Hearing God’s Word is not only an activity of the first order but the only activity befitting humans in relationship to their God. A relation of equality never exists between God and His people; however that fact in no way detracts from the dignity or office of the believer. Therefore, when in the administration of the Word, this relationship between speaking God and listening man shines forth, then the office of believer is most beautifully displayed and exercised. Thus we are not called to find a liturgy in which preaching is minimized so that the congregation can be given a more obvious role. The congregation’s duty is to listen. Rather, we are to practice improving and increasing our ability to listen, so that the congregation may listen to the Word with all its heart and soul and mind. That is not a slight task.[24]

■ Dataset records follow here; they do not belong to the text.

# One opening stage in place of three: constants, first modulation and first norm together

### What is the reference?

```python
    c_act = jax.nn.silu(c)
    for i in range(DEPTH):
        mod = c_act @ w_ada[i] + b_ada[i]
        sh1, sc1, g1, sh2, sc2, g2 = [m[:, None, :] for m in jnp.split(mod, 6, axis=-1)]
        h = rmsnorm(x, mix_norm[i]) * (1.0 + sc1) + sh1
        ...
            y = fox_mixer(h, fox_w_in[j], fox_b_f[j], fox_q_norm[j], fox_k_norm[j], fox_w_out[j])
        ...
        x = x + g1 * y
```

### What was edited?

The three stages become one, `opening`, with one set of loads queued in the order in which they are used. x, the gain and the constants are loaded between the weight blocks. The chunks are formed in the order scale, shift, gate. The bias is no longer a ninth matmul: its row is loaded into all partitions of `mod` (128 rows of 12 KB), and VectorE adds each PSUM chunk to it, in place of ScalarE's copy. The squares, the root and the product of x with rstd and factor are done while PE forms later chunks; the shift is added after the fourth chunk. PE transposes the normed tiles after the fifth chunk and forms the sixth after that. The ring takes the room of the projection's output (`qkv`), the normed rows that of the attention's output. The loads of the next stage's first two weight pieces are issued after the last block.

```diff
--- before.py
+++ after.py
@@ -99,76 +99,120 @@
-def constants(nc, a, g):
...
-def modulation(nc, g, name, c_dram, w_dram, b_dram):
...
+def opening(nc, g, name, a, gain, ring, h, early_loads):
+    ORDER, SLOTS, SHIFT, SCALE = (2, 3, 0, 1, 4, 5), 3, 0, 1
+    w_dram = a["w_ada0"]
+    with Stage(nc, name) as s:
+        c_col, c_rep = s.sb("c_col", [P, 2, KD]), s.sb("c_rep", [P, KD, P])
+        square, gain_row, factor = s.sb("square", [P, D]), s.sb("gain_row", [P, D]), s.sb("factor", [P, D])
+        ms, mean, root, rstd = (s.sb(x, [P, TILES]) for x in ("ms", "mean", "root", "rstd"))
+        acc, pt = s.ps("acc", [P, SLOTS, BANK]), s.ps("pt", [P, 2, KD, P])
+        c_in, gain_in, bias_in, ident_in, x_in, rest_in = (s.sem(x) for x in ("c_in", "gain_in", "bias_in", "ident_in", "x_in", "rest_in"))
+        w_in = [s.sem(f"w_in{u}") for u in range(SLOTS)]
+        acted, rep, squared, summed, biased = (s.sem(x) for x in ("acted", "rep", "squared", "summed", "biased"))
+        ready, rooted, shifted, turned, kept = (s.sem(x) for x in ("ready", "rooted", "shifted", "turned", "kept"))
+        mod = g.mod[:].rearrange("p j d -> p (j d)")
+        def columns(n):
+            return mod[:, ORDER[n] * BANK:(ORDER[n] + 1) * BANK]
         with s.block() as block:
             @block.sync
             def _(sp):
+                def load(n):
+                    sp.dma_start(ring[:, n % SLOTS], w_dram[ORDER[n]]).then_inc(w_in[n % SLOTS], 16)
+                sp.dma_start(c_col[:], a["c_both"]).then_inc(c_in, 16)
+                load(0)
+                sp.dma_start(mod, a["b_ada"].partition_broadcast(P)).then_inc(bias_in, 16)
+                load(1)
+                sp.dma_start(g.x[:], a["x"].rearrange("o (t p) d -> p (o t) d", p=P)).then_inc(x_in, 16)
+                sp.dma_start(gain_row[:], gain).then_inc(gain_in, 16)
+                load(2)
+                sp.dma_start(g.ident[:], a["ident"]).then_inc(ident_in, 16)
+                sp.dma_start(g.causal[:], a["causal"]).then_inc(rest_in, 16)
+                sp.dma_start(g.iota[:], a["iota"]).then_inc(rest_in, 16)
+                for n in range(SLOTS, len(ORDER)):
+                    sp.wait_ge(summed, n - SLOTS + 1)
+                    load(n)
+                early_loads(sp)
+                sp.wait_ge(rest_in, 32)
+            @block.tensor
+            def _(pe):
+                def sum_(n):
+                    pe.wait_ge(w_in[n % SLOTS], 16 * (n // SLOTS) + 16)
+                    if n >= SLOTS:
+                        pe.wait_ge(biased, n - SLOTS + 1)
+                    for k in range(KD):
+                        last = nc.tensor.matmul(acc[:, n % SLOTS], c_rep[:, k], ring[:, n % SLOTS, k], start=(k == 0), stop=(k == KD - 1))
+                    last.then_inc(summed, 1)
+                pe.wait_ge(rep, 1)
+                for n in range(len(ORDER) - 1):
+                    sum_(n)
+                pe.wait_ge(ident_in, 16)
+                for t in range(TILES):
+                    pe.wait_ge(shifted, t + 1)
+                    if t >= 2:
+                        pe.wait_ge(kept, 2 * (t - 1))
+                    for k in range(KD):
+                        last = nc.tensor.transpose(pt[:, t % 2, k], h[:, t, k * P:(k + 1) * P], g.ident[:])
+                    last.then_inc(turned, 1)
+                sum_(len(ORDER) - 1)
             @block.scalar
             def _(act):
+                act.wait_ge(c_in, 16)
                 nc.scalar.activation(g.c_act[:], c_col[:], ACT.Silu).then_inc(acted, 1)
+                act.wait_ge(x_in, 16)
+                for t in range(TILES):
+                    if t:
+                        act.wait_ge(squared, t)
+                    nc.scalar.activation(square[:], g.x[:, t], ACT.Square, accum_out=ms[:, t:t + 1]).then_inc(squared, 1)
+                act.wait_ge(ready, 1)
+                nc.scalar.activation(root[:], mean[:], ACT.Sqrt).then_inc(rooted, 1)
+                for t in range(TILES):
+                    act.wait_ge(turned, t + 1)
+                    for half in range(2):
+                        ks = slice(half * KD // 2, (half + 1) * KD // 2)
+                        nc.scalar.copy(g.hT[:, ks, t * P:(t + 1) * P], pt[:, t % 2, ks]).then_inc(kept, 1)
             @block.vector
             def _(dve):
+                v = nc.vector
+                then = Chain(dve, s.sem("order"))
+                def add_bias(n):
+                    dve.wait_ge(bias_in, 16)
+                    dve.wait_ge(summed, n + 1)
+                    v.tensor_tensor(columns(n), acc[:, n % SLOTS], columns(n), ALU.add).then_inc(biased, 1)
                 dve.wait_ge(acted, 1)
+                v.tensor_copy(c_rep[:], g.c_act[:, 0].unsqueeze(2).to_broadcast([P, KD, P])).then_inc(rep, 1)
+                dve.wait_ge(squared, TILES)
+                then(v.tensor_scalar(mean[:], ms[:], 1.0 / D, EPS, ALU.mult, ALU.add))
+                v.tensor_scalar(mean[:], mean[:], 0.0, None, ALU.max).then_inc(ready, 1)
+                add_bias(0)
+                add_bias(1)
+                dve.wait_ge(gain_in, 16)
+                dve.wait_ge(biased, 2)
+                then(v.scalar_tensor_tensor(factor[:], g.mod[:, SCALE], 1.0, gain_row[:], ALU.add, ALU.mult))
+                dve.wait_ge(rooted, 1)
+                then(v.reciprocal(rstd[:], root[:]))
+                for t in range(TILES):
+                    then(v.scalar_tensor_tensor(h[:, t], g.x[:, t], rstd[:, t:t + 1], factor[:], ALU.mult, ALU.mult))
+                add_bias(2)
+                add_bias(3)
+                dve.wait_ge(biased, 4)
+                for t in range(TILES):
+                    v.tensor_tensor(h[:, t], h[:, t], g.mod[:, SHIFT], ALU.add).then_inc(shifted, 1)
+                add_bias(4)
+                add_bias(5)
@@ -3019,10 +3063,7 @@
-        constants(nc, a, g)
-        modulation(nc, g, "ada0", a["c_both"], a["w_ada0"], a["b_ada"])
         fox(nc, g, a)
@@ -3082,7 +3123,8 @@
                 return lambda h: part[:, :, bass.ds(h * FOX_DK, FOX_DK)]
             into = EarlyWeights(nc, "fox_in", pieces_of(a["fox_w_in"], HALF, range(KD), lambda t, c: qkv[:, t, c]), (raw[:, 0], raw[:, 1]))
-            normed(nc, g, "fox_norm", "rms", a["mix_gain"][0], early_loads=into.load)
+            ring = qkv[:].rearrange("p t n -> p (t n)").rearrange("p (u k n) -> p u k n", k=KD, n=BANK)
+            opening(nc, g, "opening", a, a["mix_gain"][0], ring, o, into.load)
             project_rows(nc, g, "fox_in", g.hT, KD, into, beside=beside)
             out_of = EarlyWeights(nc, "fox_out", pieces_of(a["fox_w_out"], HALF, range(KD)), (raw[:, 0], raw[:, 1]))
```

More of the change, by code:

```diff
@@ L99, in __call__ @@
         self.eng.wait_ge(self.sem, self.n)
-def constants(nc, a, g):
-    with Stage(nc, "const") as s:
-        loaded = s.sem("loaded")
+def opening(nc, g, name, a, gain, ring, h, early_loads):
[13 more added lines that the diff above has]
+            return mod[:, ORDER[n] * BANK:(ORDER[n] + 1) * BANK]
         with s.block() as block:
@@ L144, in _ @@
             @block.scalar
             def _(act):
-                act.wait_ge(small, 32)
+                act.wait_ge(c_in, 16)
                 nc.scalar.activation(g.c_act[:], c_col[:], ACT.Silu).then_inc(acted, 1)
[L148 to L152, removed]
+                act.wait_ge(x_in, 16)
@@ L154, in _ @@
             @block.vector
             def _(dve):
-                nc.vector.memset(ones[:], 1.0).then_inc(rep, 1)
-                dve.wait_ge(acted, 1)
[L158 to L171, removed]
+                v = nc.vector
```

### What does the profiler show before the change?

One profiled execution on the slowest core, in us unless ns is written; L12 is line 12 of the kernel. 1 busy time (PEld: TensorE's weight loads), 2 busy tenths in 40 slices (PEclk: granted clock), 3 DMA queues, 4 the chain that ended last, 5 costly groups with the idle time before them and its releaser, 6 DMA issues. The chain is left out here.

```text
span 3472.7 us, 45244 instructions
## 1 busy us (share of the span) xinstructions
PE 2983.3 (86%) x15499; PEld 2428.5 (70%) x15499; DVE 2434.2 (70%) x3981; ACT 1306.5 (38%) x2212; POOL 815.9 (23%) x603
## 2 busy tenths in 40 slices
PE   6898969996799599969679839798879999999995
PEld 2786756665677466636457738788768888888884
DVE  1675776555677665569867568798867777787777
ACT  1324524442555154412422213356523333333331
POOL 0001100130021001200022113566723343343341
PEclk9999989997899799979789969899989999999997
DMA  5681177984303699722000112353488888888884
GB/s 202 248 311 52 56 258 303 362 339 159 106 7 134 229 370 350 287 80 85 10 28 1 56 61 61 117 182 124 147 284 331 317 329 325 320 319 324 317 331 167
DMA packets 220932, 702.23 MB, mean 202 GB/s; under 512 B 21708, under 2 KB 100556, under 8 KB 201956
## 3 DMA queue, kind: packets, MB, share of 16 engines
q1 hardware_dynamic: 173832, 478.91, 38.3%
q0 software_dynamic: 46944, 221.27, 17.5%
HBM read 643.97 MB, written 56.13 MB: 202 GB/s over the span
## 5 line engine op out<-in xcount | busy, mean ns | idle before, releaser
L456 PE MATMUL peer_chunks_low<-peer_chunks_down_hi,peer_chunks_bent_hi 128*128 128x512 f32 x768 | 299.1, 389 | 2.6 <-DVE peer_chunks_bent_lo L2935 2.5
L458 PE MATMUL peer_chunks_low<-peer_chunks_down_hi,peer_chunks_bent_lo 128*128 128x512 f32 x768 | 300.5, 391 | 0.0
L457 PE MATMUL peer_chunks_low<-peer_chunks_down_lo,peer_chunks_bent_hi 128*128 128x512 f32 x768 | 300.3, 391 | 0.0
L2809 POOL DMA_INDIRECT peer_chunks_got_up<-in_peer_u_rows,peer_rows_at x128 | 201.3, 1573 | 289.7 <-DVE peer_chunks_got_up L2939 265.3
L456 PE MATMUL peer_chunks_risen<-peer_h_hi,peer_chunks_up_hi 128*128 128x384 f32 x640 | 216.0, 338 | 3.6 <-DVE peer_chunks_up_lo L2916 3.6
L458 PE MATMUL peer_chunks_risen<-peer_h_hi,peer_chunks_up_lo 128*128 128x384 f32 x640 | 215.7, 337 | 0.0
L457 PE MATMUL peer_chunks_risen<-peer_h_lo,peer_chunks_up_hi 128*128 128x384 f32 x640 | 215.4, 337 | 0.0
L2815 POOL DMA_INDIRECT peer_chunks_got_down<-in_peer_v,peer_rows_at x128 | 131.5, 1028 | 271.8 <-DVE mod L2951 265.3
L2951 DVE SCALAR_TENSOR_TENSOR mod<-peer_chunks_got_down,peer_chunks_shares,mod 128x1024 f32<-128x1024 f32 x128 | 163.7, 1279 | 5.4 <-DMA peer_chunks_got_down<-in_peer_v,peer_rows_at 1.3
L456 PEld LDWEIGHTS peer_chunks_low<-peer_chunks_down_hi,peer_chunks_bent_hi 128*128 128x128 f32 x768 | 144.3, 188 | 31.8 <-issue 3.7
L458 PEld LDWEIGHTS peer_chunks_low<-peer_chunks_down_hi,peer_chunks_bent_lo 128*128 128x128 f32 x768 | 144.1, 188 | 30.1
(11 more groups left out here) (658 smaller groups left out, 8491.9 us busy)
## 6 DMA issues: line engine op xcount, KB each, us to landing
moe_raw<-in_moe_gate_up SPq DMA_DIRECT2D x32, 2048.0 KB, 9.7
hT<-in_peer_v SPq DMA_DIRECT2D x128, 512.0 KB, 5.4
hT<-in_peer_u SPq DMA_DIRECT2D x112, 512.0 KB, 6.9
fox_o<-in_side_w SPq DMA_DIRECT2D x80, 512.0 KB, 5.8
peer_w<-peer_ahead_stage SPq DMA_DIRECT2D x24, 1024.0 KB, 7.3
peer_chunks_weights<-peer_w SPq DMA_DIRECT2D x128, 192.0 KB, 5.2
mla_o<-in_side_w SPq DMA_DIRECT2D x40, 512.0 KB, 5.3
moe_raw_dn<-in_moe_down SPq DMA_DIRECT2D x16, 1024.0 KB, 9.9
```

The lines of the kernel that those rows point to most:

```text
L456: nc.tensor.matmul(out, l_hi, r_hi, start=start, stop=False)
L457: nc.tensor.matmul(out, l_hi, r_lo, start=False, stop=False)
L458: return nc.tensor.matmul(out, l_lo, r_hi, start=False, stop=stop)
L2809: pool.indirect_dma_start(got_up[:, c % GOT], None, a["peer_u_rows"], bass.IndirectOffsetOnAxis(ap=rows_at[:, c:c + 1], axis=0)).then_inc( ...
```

All the problems that tend to inhibit proper worship, which I have warned about above, are rooted in a more fundamental malady: self-orientation. Narcissism is the logical outworking of sin in its most extreme form. Enamored of his own image in a fountain, Narcissus died of despair and frustration in his vain attempt to connect with the ephemeral object of his affections. The “Me Generation,” characterizing many in the generations following World War II, has unwittingly imitated this ancient god. In 1979 American historian Christopher Lasch published an alarming book, The Culture of Narcissism: American Life in an Age of Diminishing Expectations. He begins:
This book . . . describes a way of life that is dying—the culture of competitive individualism, which in its decadence has carried the logic of individualism to the extreme of a war of all against all, the pursuit of happiness to the dead end of the narcissistic preoccupation with the self. . . . Liberated from the superstitions of the past, he doubts even the reality of his own existence.[26]

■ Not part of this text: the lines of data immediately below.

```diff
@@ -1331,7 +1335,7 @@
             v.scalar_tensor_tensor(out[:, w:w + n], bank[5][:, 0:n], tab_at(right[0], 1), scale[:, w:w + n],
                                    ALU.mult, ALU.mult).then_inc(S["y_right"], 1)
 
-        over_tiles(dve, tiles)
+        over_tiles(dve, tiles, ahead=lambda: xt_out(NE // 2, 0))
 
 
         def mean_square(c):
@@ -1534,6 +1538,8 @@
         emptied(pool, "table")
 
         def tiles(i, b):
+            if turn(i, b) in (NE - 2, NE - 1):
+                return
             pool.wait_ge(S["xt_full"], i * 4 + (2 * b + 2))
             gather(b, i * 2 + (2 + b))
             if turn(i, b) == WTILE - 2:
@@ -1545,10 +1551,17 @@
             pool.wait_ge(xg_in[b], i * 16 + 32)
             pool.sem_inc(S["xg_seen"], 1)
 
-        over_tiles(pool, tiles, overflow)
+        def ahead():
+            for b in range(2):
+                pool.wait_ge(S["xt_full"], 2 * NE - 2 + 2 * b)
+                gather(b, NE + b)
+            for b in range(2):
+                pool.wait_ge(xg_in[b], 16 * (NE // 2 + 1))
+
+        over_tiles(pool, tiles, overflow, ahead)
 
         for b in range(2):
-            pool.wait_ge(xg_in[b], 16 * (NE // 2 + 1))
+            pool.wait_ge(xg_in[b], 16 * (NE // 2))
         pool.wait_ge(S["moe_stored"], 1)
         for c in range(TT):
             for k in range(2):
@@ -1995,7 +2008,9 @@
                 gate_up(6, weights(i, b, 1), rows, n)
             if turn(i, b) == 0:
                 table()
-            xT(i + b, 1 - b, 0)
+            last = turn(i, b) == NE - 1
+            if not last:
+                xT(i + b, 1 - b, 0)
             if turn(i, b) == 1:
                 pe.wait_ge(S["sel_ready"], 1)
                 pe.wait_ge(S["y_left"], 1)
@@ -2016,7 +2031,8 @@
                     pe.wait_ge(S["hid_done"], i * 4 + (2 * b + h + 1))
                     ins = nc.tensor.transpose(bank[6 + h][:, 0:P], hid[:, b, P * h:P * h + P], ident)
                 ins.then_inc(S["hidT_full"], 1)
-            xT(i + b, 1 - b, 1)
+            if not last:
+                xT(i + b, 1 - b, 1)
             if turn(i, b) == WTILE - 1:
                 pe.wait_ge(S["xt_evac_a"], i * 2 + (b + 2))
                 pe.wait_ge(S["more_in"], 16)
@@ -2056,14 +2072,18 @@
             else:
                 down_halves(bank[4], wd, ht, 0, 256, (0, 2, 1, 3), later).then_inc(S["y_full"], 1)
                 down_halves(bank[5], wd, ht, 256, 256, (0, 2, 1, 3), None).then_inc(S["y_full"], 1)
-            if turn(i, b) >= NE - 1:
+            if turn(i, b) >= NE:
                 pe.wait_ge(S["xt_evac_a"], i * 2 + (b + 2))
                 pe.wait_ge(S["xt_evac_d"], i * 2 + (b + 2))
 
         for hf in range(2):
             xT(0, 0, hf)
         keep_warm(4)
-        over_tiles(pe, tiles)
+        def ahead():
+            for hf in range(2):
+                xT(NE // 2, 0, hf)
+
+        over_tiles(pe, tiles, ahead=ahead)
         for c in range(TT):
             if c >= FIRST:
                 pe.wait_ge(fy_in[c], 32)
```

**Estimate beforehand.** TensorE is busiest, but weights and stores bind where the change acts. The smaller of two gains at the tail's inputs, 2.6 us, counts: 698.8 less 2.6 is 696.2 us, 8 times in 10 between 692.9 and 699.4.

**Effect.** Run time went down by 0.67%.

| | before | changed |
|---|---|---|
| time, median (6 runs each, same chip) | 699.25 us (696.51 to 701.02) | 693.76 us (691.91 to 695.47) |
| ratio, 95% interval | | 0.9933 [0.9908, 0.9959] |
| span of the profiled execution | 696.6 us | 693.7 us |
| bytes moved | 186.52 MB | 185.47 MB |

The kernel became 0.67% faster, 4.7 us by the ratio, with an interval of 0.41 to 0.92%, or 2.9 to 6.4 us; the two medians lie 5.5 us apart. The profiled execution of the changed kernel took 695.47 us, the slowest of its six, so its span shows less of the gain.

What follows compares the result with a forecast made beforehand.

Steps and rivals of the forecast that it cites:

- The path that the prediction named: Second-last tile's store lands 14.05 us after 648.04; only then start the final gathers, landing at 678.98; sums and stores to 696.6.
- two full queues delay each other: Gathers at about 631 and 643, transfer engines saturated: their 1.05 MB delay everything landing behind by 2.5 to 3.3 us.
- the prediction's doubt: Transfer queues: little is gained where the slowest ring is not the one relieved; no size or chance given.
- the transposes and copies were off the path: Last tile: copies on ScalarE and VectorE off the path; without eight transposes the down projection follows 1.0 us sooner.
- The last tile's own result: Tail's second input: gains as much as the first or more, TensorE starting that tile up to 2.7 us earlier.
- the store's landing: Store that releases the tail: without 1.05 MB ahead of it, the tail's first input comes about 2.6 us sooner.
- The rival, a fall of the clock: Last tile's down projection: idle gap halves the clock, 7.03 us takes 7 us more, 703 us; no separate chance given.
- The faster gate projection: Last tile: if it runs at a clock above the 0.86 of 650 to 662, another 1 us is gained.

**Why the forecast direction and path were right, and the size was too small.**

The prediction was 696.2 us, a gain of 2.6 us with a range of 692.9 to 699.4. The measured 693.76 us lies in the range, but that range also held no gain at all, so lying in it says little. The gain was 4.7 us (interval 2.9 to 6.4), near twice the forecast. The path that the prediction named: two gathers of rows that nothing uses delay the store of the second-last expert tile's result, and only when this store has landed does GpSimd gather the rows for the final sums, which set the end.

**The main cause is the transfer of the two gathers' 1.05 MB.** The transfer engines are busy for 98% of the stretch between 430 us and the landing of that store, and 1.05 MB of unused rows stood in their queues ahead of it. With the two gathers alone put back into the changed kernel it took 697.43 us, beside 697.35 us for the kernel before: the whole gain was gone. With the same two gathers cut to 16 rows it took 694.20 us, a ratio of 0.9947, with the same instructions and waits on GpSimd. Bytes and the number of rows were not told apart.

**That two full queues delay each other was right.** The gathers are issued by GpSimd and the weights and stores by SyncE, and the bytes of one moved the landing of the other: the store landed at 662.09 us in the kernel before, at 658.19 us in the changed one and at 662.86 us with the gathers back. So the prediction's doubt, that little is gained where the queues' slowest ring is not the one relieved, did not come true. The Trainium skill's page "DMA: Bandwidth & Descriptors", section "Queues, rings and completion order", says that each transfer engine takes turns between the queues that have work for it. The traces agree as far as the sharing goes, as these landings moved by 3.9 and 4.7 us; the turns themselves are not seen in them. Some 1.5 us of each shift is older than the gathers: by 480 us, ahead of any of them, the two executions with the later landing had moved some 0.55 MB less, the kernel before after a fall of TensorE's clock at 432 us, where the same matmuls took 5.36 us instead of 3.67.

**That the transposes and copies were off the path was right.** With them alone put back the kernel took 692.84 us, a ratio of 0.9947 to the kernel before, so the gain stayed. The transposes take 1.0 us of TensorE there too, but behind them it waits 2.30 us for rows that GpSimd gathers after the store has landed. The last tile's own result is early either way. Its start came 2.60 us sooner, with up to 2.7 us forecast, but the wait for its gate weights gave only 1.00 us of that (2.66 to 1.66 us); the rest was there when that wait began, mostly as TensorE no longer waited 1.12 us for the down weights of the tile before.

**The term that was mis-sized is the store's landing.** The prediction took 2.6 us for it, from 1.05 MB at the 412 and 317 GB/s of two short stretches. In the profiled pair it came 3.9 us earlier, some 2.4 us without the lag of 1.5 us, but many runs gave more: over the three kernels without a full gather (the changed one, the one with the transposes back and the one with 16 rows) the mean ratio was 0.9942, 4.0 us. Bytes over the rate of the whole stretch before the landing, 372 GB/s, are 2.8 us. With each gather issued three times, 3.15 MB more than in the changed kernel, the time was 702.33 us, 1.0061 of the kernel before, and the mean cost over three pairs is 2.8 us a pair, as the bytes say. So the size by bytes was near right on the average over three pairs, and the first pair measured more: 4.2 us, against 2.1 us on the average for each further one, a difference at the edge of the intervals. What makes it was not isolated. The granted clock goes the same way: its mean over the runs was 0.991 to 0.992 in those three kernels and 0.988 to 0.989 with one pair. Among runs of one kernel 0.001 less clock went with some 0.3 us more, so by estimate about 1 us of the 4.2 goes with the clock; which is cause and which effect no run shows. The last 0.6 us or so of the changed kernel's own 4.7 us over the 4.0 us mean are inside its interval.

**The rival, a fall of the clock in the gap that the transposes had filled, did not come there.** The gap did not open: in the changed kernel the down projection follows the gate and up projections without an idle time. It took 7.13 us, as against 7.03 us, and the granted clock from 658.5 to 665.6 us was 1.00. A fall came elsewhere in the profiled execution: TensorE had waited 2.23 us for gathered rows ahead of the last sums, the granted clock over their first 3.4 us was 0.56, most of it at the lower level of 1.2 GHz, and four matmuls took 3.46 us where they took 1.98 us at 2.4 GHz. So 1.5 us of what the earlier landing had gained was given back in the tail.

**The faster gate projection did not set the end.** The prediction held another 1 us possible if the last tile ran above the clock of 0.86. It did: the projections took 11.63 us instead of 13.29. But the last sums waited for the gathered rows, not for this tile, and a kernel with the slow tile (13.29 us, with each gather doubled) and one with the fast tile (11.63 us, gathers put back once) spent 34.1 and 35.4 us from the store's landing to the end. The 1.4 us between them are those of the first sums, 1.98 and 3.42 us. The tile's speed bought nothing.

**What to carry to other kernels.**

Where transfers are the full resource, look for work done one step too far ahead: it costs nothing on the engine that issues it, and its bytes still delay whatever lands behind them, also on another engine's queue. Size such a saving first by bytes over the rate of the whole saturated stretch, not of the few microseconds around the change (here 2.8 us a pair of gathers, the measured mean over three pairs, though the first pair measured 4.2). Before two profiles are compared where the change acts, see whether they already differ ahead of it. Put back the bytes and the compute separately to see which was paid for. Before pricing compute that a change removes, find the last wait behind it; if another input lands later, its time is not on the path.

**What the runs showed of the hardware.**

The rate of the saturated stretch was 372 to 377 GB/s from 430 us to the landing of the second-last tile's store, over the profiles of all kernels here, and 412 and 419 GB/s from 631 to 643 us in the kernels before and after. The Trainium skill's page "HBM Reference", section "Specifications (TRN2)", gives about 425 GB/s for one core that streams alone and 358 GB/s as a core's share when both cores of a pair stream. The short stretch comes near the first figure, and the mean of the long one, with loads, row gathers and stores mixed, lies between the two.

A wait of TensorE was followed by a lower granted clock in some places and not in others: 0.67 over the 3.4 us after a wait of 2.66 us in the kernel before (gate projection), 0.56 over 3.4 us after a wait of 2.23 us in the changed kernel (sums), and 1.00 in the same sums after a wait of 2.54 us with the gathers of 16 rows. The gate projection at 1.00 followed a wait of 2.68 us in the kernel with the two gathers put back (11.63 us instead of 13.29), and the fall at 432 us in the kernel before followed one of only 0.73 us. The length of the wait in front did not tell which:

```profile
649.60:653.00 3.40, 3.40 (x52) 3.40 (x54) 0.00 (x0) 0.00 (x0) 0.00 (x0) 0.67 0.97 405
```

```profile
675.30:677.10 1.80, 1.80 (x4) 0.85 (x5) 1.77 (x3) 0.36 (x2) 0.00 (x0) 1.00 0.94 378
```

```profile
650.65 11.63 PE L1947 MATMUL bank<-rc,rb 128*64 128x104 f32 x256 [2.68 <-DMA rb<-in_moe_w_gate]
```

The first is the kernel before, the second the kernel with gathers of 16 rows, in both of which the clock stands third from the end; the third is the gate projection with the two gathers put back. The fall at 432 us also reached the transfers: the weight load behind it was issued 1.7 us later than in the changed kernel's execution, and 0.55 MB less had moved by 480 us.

Cultural critic Jacques Barzun observes: “Throughout our culture, the most visible trait is concentration on what is owed to the self.”[27]
Early in our nation’s history Alexander de Tocqueville noted a troubling characteristic of American culture: “The woof of time is every instant broken, and the track of generations effaced.”[28] Individualism, slowly loosed from a framework of Christian tradition, eventually ends in narcissism. The self without heritage, without purpose, without transcendence or transcendent values is left with only a self. We are left with self-analysis, self-discovery, self-awareness, searching for the “child within,” an endless quest to figure out one’s feelings and get “in touch” with oneself. We then turn to reinventing the self, as if human nature were infinitely manipulable. In school, “values clarification,” no-fault grading, and self-image propaganda teach children that they are number one and should “feel” good about what once would have been called “selfishness.”
The self-fulfillment and self-awareness movement focuses on the self to the exclusion of an objective referent and thus leads to “privatizing” as opposed to the healthy self-reflection encouraged in Christian tradition. Many aspects of electronic media encourage “privatizing,” thus isolating the self from its context in the world and before God. The self-reflection of “individualizing” in Christian meditation, on the other hand, deepens the self in relationship to God and world. As Lasch points out, not all psychological therapies tend toward narcissism.[29] However, given the relativism of the contemporary setting, it is difficult to see what convincing objective reasons therapists can offer for relating to the world which will effectively counter the narcissistic bent of our times:
The mass media, with their cult of celebrity and their attempt to surround it with glamour and excitement, have made America a nation of fans, of moviegoers. The media give substance to dreams of fame and glory, encourage the common man to identify himself with the stars, and to hate the “herd,” and make it more and more difficult to accept the banality of everyday existence.[30]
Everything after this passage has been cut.